Disiplin Fiskal Tetap Dijaga
Pencopotan Sri Mulyani sebelumnya sempat menimbulkan guncangan di pasar keuangan. Investor khawatir disiplin fiskal yang selama ini dijaga ketat bisa melemah, terutama karena Sri Mulyani dikenal sebagai figur yang konsisten menjaga defisit tetap terkendali.
Namun, Purbaya berusaha meredam keresahan itu dengan menegaskan komitmennya untuk tetap mematuhi aturan fiskal yang berlaku, termasuk menjaga defisit di bawah batas maksimal 3 persen dari PDB. Pernyataan ini menjadi krusial karena stabilitas pasar sangat bergantung pada kredibilitas kebijakan fiskal.
Jika dibandingkan dengan RAPBN sebelumnya, rancangan 2026 masih menekankan keberlanjutan pembangunan dengan fokus pada pertumbuhan penerimaan negara yang ambisius. Proyeksi kenaikan penerimaan 10 persen menandakan optimisme pemerintah terhadap potensi pajak dan nonpajak.
Namun, di tengah transisi politik dan prioritas pembangunan yang bisa bergeser, RAPBN ini kemungkinan akan disesuaikan. Revisi dapat meliputi alokasi anggaran untuk program-program prioritas Presiden, khususnya di bidang infrastruktur, ketahanan pangan, pertahanan, serta subsidi strategis untuk menjaga daya beli masyarakat.

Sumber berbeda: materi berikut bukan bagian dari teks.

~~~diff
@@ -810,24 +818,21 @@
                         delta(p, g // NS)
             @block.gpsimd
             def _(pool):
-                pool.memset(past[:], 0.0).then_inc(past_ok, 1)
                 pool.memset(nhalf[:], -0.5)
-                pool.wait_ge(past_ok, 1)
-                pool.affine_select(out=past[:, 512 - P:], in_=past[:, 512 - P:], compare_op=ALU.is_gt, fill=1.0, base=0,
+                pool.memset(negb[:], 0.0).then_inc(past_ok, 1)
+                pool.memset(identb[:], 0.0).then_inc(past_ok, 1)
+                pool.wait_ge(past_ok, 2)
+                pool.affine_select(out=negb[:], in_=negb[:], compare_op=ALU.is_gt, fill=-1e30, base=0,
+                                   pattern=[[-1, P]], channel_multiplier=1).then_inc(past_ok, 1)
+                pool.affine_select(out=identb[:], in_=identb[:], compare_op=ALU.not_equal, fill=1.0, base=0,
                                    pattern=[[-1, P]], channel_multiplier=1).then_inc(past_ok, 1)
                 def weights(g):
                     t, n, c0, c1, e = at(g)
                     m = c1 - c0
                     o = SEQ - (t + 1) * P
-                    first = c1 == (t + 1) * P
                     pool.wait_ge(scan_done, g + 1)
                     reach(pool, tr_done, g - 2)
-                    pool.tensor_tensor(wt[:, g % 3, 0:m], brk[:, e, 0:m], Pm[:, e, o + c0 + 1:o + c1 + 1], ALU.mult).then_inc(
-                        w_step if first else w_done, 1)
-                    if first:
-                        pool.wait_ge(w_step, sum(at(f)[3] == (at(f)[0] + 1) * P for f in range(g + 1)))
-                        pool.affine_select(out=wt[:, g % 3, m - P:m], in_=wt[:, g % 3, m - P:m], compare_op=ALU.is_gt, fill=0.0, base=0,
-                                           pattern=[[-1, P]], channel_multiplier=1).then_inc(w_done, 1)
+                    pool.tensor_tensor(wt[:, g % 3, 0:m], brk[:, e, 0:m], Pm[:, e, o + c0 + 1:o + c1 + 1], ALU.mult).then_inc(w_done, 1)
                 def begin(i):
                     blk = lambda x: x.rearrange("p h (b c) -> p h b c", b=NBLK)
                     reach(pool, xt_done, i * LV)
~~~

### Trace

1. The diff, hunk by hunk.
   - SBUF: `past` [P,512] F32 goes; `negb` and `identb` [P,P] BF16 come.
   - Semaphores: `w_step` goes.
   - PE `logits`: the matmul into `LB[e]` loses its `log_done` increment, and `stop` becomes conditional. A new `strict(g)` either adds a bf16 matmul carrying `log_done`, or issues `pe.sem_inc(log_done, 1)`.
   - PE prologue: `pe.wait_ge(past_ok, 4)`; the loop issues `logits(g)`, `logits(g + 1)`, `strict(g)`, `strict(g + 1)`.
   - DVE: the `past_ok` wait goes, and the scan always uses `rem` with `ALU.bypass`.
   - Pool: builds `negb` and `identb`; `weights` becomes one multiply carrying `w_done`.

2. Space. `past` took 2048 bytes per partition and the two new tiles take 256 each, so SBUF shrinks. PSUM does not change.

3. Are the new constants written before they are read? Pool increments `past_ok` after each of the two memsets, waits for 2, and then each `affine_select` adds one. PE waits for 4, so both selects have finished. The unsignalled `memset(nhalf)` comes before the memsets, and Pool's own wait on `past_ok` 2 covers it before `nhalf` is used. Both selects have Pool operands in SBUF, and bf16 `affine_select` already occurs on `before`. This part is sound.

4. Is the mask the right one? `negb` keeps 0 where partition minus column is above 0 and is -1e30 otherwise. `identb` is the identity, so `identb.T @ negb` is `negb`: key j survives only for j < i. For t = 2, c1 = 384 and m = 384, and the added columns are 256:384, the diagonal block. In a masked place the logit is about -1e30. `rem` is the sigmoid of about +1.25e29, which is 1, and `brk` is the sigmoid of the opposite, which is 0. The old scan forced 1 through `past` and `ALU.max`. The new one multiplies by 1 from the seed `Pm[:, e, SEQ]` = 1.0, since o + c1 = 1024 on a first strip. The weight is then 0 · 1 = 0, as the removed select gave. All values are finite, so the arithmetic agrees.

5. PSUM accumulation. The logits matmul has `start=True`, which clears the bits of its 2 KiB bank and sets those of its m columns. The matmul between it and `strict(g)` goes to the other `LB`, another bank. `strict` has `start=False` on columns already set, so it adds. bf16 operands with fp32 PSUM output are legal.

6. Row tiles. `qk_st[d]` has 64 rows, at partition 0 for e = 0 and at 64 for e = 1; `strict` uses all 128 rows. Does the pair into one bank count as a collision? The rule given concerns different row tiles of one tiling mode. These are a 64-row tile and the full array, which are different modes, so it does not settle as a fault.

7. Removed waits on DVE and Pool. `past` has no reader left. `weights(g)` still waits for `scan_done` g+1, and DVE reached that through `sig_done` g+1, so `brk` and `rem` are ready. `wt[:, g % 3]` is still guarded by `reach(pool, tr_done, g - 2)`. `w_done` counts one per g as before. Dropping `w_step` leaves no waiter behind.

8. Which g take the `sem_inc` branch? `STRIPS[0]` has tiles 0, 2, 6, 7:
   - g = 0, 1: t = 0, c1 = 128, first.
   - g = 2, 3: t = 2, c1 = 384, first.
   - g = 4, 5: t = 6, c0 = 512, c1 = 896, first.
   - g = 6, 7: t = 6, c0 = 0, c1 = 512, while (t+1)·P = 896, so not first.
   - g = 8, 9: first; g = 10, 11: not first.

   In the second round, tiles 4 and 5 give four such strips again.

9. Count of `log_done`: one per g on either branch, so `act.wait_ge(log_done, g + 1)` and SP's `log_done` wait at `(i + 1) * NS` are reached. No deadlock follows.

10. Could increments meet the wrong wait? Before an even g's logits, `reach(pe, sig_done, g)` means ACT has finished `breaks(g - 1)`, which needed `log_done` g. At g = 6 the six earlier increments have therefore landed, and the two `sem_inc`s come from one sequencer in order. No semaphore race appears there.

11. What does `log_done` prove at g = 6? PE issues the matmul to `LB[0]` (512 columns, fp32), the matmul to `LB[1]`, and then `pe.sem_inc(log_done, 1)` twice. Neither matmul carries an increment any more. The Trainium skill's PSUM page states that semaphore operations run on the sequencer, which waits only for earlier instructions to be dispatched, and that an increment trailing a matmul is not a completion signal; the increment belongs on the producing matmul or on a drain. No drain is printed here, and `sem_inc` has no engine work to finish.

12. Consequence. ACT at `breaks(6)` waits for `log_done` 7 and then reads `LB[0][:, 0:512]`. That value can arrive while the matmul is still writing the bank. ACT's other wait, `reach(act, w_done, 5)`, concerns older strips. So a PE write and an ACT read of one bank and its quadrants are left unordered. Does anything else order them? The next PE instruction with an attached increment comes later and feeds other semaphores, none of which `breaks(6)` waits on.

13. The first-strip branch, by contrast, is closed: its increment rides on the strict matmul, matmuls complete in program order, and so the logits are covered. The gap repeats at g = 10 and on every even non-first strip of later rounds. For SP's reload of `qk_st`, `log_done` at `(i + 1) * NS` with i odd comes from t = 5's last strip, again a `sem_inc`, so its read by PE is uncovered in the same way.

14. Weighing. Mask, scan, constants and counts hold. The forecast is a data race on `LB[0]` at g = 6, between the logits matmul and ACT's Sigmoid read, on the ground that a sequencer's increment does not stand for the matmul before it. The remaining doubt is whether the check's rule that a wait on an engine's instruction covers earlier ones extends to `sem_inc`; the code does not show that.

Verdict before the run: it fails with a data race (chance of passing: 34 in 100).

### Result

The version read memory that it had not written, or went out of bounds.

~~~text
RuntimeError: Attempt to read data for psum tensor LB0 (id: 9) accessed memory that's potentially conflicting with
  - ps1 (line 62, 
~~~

Dengan ruang revisi yang terbuka dan dinamika politik yang mendukung, RAPBN 2026 berpotensi mencerminkan arah baru kebijakan fiskal era Prabowo–Purbaya.
Pertanyaannya kini bukan lagi apakah akan ada revisi, melainkan seberapa besar penyesuaian dilakukan. Dan, sejauh mana perubahan itu dapat tetap menjaga keseimbangan antara ekspansi pembangunan dengan disiplin fiskal.(*)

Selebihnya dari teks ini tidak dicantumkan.